From the line containing "o, 0.0, None, op0=ALU.is_gt)" through the last line of the records, print every line exactly and nothing more.

Excerpts from a dataset
·····

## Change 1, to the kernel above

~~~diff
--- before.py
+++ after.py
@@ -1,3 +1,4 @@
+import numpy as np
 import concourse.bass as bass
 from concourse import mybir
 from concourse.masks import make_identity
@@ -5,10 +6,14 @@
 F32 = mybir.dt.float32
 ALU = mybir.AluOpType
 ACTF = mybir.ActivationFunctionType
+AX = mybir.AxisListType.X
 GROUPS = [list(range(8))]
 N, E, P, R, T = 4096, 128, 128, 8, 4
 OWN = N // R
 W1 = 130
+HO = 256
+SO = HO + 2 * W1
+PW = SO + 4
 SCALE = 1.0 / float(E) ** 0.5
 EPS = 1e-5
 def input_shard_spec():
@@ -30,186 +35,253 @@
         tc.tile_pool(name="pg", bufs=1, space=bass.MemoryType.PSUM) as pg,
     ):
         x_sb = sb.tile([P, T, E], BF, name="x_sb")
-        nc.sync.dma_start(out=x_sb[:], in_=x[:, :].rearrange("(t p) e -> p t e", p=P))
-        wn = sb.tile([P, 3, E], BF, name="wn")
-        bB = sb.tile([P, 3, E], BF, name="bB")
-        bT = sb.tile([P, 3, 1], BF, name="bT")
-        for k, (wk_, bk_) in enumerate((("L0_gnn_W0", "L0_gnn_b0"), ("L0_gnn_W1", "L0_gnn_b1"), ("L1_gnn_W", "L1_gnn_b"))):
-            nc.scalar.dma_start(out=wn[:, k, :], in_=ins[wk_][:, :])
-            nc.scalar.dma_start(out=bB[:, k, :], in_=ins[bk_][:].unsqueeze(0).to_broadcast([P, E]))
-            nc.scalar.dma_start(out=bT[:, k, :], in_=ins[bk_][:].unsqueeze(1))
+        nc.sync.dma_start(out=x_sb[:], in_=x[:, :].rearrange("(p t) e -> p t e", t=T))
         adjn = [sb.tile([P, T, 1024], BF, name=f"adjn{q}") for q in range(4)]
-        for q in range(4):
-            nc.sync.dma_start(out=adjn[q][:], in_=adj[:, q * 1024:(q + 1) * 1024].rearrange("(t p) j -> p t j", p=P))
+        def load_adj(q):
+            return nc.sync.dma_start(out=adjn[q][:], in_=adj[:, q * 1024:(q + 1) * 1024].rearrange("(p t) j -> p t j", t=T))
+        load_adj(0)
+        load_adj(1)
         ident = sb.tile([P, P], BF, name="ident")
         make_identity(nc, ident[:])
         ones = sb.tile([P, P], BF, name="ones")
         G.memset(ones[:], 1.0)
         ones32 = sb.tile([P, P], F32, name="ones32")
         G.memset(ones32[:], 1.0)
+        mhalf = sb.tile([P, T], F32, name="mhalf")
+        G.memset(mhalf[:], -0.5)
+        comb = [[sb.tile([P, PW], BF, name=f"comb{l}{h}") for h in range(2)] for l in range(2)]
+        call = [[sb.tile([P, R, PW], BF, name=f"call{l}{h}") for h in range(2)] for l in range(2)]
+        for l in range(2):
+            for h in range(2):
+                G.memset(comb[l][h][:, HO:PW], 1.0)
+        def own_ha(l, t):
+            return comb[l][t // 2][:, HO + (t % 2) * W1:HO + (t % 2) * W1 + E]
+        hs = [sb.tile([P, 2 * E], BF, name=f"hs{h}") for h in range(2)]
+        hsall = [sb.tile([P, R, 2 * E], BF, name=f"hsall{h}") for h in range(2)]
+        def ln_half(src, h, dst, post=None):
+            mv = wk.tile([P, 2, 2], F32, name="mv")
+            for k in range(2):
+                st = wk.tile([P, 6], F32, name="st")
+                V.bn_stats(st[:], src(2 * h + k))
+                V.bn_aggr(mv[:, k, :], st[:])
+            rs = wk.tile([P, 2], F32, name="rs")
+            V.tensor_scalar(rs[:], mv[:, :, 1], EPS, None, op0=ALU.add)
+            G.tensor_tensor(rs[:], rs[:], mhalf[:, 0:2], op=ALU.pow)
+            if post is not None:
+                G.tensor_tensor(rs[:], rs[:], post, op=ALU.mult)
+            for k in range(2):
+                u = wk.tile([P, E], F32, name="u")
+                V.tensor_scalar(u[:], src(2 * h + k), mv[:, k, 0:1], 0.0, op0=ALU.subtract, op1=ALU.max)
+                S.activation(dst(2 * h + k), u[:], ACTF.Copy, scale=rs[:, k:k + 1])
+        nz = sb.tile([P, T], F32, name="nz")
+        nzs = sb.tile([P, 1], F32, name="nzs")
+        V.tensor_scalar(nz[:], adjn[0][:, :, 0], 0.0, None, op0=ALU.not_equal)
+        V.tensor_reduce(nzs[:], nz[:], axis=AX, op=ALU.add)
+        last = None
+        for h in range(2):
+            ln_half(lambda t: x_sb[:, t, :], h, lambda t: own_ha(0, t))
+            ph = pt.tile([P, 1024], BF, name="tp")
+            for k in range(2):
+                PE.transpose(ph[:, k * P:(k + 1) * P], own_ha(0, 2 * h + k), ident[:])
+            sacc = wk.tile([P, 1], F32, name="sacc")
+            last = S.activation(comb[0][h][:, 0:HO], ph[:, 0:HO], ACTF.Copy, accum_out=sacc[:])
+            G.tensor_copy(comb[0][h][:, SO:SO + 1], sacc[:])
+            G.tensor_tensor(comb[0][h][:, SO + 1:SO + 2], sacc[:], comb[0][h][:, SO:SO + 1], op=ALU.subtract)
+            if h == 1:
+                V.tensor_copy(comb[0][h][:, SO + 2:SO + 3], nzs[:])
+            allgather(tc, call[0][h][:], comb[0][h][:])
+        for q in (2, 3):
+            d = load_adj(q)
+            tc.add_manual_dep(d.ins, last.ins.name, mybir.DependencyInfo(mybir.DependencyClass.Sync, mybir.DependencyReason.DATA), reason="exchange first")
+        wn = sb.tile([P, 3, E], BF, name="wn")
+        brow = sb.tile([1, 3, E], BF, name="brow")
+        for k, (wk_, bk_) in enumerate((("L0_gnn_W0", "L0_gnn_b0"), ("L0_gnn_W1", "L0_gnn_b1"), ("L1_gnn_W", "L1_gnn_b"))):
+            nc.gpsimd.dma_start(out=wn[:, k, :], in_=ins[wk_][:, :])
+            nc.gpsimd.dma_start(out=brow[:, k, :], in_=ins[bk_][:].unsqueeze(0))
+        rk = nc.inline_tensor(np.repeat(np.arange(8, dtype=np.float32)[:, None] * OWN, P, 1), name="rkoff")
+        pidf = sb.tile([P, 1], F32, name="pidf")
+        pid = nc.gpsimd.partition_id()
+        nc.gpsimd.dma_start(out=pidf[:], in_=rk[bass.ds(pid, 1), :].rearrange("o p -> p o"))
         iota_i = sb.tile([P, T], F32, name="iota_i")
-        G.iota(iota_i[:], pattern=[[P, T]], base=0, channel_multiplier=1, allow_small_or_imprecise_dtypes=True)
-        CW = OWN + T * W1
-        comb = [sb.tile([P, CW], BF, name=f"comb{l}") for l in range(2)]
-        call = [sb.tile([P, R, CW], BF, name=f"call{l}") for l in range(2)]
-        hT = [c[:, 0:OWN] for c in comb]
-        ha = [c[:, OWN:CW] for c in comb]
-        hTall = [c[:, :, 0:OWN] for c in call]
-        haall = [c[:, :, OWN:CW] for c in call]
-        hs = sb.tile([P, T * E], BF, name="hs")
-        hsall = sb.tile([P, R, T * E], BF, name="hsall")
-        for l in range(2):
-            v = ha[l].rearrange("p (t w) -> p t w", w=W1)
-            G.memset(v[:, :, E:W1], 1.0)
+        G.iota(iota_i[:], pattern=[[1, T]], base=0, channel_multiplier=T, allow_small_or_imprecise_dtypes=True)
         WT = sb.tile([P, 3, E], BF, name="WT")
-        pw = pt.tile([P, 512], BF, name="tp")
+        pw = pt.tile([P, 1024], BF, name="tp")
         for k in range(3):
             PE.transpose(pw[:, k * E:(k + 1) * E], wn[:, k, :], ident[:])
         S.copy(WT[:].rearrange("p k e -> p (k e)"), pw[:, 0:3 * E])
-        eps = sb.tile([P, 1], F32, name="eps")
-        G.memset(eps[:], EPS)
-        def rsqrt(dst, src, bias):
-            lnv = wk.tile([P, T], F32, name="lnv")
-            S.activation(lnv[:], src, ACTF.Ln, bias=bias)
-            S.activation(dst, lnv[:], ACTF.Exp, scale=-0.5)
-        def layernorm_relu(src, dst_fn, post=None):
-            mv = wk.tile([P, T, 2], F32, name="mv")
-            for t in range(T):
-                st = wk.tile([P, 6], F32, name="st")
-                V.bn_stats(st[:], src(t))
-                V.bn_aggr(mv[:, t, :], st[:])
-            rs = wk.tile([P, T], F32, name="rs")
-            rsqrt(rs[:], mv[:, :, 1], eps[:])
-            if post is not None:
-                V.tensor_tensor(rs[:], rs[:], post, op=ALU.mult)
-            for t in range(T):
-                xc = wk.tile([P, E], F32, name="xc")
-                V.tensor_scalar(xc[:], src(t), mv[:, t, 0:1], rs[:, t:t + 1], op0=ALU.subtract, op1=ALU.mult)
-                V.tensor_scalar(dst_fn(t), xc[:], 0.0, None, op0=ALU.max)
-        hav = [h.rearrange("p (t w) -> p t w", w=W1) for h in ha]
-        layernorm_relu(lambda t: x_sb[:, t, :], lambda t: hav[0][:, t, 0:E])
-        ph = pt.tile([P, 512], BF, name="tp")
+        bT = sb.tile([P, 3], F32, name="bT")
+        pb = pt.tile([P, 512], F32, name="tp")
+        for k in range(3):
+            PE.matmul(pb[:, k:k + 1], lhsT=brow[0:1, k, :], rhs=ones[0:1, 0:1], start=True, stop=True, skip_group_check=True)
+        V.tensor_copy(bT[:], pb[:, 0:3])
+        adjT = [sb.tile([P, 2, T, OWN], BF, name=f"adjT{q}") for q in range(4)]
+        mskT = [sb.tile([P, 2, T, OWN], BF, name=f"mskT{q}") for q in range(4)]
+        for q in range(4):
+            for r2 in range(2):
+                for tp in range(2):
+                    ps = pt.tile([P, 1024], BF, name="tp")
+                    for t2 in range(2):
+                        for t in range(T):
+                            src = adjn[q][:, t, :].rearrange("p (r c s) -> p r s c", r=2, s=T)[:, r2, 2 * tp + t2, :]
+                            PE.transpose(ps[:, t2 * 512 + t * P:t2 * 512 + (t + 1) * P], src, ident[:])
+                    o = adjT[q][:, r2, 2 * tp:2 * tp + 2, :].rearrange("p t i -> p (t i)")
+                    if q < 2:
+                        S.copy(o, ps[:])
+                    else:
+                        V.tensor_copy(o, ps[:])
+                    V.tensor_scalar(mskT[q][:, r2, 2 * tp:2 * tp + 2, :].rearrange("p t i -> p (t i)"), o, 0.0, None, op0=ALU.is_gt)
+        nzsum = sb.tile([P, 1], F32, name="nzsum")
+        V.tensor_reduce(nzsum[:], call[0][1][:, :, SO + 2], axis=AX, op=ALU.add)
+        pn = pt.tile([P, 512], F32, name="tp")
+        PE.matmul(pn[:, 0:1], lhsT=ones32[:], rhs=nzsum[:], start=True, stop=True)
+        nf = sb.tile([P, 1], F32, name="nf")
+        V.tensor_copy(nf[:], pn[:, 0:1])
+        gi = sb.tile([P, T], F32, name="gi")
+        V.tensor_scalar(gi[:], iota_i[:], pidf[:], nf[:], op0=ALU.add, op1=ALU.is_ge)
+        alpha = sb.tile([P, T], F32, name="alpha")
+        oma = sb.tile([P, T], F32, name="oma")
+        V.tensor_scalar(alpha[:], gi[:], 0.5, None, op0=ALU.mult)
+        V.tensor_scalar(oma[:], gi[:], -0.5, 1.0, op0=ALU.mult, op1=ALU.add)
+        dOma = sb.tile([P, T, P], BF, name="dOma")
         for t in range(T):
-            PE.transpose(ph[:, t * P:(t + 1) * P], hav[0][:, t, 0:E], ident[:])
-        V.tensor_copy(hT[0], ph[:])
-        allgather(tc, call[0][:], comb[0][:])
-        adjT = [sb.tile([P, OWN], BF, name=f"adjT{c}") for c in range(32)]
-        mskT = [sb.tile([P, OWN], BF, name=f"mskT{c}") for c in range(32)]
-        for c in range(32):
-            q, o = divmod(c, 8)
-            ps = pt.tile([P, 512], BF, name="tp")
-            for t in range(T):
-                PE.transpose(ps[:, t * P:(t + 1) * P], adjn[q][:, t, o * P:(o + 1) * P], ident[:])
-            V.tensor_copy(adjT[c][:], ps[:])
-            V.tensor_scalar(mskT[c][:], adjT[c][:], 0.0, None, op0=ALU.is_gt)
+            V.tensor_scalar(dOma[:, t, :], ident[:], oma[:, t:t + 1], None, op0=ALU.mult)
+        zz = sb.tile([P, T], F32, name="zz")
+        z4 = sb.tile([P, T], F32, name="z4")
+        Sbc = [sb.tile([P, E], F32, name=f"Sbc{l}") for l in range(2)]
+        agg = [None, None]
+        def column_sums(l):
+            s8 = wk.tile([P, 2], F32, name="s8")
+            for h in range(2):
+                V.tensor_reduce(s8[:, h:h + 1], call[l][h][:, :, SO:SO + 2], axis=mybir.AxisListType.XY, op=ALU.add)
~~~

·····

#### [Answer for the task]
+                    V.tensor_scalar(mskT[q][:, r2, 2 * tp:2 * tp + 2, :].rearrange("p t i -> p (t i)"), o, 0.0, None, op0=ALU.is_gt)
+        nzsum = sb.tile([P, 1], F32, name="nzsum")
+        V.tensor_reduce(nzsum[:], call[0][1][:, :, SO + 2], axis=AX, op=ALU.add)
+        pn = pt.tile([P, 512], F32, name="tp")
+        PE.matmul(pn[:, 0:1], lhsT=ones32[:], rhs=nzsum[:], start=True, stop=True)
+        nf = sb.tile([P, 1], F32, name="nf")
+        V.tensor_copy(nf[:], pn[:, 0:1])
+        gi = sb.tile([P, T], F32, name="gi")
+        V.tensor_scalar(gi[:], iota_i[:], pidf[:], nf[:], op0=ALU.add, op1=ALU.is_ge)
+        alpha = sb.tile([P, T], F32, name="alpha")
+        oma = sb.tile([P, T], F32, name="oma")
+        V.tensor_scalar(alpha[:], gi[:], 0.5, None, op0=ALU.mult)
+        V.tensor_scalar(oma[:], gi[:], -0.5, 1.0, op0=ALU.mult, op1=ALU.add)
+        dOma = sb.tile([P, T, P], BF, name="dOma")
         for t in range(T):
-            PE.transpose(ph[:, t * P:(t + 1) * P], hav[0][:, t, 0:E], ident[:])
-        V.tensor_copy(hT[0], ph[:])
-        allgather(tc, call[0][:], comb[0][:])
-        adjT = [sb.tile([P, OWN], BF, name=f"adjT{c}") for c in range(32)]
-        mskT = [sb.tile([P, OWN], BF, name=f"mskT{c}") for c in range(32)]
-        for c in range(32):
-            q, o = divmod(c, 8)
-            ps = pt.tile([P, 512], BF, name="tp")
-            for t in range(T):
-                PE.transpose(ps[:, t * P:(t + 1) * P], adjn[q][:, t, o * P:(o + 1) * P], ident[:])
-            V.tensor_copy(adjT[c][:], ps[:])
-            V.tensor_scalar(mskT[c][:], adjT[c][:], 0.0, None, op0=ALU.is_gt)
+            V.tensor_scalar(dOma[:, t, :], ident[:], oma[:, t:t + 1], None, op0=ALU.mult)
+        zz = sb.tile([P, T], F32, name="zz")
+        z4 = sb.tile([P, T], F32, name="z4")
+        Sbc = [sb.tile([P, E], F32, name=f"Sbc{l}") for l in range(2)]
+        agg = [None, None]
+        def column_sums(l):
+            s8 = wk.tile([P, 2], F32, name="s8")
+            for h in range(2):
+                V.tensor_reduce(s8[:, h:h + 1], call[l][h][:, :, SO:SO + 2], axis=mybir.AxisListType.XY, op=ALU.add)
~~~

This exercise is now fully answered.